Trump says a huge crypto market structure bill is close to passing, ending the SEC–CFTC turf war & reshaping digital asset in the U.S.
Crypto regulation might eventually be getting actual structure. President Donald Trump just confirmed that a complete crypto structure invoice is close to passing. That isn’t small talk. That is a potential turning point.
For years, the CFTC and SEC were fighting over who controls what. Now, it seems clearer rulebook could arrive sooner than predicted.
The End of the Regulatory Turf War?
The House already moved first. The Digital Asset Market Clarity Act passed last July, outlining a framework that separate oversight between the CFTC and SEC. The critical constraint has been the Senate.
In late January, the Senate Agriculture Committee slightly superior its own version, the Digital Commodity Intermediaries Act, in a tight 12 to 11 vote. That demonstrates how separated the room still is.
There has been backlash too. Big industry players like Coinbase criticized in advance drafts, announcing they boxed in DeFi and made stablecoin guidelines too restrictive.
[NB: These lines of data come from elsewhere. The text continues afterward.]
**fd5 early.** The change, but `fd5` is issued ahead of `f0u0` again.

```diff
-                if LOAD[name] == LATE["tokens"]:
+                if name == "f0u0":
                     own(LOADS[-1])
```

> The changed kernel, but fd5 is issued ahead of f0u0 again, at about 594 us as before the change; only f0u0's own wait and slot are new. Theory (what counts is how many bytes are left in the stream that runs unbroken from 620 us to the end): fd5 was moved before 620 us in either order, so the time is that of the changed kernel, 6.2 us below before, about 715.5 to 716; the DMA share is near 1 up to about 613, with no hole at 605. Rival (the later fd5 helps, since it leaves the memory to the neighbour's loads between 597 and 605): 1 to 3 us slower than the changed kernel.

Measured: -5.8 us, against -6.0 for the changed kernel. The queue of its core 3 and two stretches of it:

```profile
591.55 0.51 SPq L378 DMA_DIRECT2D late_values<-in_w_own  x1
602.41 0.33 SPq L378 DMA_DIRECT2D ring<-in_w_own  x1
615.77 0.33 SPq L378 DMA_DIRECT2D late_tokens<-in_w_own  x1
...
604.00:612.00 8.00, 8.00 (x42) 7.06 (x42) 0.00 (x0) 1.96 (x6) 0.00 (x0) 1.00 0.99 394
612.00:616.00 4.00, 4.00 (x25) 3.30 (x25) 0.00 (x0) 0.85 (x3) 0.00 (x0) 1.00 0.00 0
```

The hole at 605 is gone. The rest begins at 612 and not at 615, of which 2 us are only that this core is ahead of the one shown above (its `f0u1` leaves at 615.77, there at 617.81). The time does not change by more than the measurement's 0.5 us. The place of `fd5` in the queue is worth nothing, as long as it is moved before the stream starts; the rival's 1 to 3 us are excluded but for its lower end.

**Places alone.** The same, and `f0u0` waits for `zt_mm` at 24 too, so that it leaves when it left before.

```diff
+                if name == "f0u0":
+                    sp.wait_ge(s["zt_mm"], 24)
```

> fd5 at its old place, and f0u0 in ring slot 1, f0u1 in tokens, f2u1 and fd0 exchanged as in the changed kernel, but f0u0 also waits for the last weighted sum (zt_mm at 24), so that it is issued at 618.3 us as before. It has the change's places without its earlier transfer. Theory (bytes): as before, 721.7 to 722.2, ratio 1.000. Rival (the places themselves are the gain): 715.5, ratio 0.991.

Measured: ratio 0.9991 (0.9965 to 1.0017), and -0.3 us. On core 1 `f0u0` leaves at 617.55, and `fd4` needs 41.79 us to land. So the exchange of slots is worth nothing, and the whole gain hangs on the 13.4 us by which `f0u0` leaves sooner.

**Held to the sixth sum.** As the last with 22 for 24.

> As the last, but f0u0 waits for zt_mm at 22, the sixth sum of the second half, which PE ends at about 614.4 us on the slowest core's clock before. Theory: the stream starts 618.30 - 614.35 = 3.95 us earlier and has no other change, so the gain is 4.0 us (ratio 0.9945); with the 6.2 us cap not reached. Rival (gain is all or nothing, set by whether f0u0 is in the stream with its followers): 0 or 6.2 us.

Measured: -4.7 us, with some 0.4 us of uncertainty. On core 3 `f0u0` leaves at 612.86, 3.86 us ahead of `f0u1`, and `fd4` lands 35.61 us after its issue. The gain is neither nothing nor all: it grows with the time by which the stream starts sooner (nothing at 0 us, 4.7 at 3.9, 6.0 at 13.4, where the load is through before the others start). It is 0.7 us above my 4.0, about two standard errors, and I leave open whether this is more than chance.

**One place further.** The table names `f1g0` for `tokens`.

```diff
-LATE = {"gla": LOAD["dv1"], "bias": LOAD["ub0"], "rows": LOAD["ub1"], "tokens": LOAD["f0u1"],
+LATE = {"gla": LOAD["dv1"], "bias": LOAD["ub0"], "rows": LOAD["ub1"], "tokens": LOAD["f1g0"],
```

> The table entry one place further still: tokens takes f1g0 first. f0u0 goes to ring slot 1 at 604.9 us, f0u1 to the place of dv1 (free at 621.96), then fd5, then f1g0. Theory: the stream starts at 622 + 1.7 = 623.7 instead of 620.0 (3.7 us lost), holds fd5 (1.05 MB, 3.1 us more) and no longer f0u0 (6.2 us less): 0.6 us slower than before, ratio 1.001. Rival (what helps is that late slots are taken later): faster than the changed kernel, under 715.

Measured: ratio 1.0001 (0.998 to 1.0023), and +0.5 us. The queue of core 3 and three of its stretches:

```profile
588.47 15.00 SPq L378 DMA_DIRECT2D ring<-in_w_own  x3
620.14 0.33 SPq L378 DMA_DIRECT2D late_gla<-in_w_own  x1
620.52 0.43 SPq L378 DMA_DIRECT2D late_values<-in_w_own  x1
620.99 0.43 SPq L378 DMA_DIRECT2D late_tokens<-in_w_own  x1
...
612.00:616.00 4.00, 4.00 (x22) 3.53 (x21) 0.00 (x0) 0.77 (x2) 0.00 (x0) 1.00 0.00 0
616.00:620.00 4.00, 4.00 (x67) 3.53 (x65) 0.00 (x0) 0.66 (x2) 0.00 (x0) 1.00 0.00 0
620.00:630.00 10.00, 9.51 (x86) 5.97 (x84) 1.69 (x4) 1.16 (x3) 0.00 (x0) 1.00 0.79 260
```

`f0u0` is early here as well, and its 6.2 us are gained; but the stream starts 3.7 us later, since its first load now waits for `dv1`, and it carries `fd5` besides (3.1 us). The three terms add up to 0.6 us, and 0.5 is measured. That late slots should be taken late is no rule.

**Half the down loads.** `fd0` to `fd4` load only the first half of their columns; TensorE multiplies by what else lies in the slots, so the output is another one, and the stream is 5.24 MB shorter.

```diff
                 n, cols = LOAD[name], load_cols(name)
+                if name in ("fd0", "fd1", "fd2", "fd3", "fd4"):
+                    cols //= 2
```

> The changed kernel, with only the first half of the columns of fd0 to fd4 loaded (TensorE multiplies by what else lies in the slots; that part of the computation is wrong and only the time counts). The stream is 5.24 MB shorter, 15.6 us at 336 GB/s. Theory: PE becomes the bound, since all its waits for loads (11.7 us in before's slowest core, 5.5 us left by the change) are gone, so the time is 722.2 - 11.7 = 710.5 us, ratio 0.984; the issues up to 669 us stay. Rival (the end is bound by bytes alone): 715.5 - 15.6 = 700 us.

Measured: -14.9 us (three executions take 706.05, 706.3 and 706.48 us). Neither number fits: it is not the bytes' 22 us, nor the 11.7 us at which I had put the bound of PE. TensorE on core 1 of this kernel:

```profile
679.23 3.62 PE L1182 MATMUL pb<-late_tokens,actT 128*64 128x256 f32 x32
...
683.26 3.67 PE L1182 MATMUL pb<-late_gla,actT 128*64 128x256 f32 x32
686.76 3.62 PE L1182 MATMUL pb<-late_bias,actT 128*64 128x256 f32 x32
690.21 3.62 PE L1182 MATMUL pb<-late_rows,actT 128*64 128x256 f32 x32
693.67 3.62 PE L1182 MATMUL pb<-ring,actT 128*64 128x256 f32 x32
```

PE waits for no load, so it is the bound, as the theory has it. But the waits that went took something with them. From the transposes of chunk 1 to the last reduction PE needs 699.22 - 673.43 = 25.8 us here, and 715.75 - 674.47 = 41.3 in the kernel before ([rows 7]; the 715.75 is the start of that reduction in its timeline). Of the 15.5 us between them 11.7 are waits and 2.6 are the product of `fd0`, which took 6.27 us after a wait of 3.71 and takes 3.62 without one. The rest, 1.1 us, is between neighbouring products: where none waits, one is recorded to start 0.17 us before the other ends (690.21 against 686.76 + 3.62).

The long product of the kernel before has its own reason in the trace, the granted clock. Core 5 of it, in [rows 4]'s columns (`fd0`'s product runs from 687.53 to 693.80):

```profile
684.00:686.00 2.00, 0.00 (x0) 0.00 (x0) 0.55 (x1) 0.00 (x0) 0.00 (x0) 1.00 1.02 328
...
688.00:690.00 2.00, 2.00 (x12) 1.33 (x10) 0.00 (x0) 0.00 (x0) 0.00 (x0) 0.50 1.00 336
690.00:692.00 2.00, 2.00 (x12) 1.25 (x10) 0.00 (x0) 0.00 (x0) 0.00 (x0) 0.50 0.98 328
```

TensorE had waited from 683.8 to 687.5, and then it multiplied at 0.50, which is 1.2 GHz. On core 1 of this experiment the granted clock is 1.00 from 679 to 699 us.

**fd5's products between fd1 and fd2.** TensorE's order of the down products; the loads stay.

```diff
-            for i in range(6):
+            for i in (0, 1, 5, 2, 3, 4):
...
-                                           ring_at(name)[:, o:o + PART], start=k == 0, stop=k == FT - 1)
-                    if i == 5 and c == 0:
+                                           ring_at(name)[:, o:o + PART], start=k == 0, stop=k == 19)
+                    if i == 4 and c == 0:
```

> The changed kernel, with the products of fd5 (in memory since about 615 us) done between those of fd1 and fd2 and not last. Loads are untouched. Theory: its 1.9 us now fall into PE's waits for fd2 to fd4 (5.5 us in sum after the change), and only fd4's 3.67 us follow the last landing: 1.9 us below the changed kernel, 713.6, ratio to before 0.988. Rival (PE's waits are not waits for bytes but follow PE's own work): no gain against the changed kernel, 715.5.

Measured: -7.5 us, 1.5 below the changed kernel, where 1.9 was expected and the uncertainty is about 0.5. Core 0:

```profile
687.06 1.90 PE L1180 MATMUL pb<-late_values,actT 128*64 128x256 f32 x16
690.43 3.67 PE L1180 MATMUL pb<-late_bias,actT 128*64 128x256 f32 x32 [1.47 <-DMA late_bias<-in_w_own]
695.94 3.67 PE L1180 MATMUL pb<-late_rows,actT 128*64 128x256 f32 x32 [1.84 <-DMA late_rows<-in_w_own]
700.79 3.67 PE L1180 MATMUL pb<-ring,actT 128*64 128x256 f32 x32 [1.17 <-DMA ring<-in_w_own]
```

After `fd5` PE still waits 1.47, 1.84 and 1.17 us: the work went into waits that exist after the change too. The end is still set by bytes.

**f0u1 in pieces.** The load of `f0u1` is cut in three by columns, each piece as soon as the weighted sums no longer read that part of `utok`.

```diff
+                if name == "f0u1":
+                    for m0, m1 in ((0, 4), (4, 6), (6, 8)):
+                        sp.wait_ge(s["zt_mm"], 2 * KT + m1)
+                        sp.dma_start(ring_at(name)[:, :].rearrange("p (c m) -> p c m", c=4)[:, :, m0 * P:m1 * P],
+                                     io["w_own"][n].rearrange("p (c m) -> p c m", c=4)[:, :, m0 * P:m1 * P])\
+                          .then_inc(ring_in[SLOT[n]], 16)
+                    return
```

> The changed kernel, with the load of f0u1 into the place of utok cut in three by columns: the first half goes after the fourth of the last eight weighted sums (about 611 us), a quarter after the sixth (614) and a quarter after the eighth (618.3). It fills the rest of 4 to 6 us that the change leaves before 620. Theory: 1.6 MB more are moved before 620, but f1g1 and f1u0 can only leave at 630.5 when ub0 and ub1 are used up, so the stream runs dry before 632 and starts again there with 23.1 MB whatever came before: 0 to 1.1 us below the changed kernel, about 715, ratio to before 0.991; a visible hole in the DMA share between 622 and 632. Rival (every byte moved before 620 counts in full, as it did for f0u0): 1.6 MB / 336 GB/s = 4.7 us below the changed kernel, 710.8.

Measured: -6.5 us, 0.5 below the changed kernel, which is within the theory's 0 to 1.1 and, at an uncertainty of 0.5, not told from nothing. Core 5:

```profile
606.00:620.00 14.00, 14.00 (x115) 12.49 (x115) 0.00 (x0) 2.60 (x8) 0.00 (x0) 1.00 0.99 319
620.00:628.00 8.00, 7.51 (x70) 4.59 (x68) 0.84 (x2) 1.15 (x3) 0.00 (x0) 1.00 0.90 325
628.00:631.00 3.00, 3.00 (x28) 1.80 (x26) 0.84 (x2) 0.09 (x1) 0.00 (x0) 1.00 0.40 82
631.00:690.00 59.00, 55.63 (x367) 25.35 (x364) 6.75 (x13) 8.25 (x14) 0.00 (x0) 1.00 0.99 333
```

Mechanics of the Latest Crypto Market Structure Bill
Within the suggestion, the CFTC would take main control over digital commodities like Bitcoin and Ethereum. That alone would clarify years of uncertainty.
The bill also offers agents and exchanges 180 day window to register in and secure provisional status as soon as it turns into law. That is a quick track compared to the recent gray zone many platforms operate in.
The purpose is to stop the murky compliance environment that has left firms exposed to freezes and counterparty risk.
CFTC Chairman Michael Selig has assisted the bill could reach the President within months. That lines up with other moves targeted toward pulling crypto deeper into traditional finance. The framework would also need joint SEC and CFTC rulemaking within 18-months to sort out complex regions like mixed transactions and margin structures.
Market Implications and Deadlines
Passage of this bill would probably trigger a repricing of “commodity” assets recently suppressed via SEC lawsuits.
Moreover, hurdles remain. The Senate Banking Committee still requires to reconcile its version with the Ag Committee’s draft earlier than the February 28 White House cdeadline for stablecoin frameworks.
Meanwhile, scrutiny hasn’t disappeared. Congressional leaders hold to urge probes into Trump-linked ventures like WLFI, ensuring that while regulation reaches, political volatility isn’t going anywhere.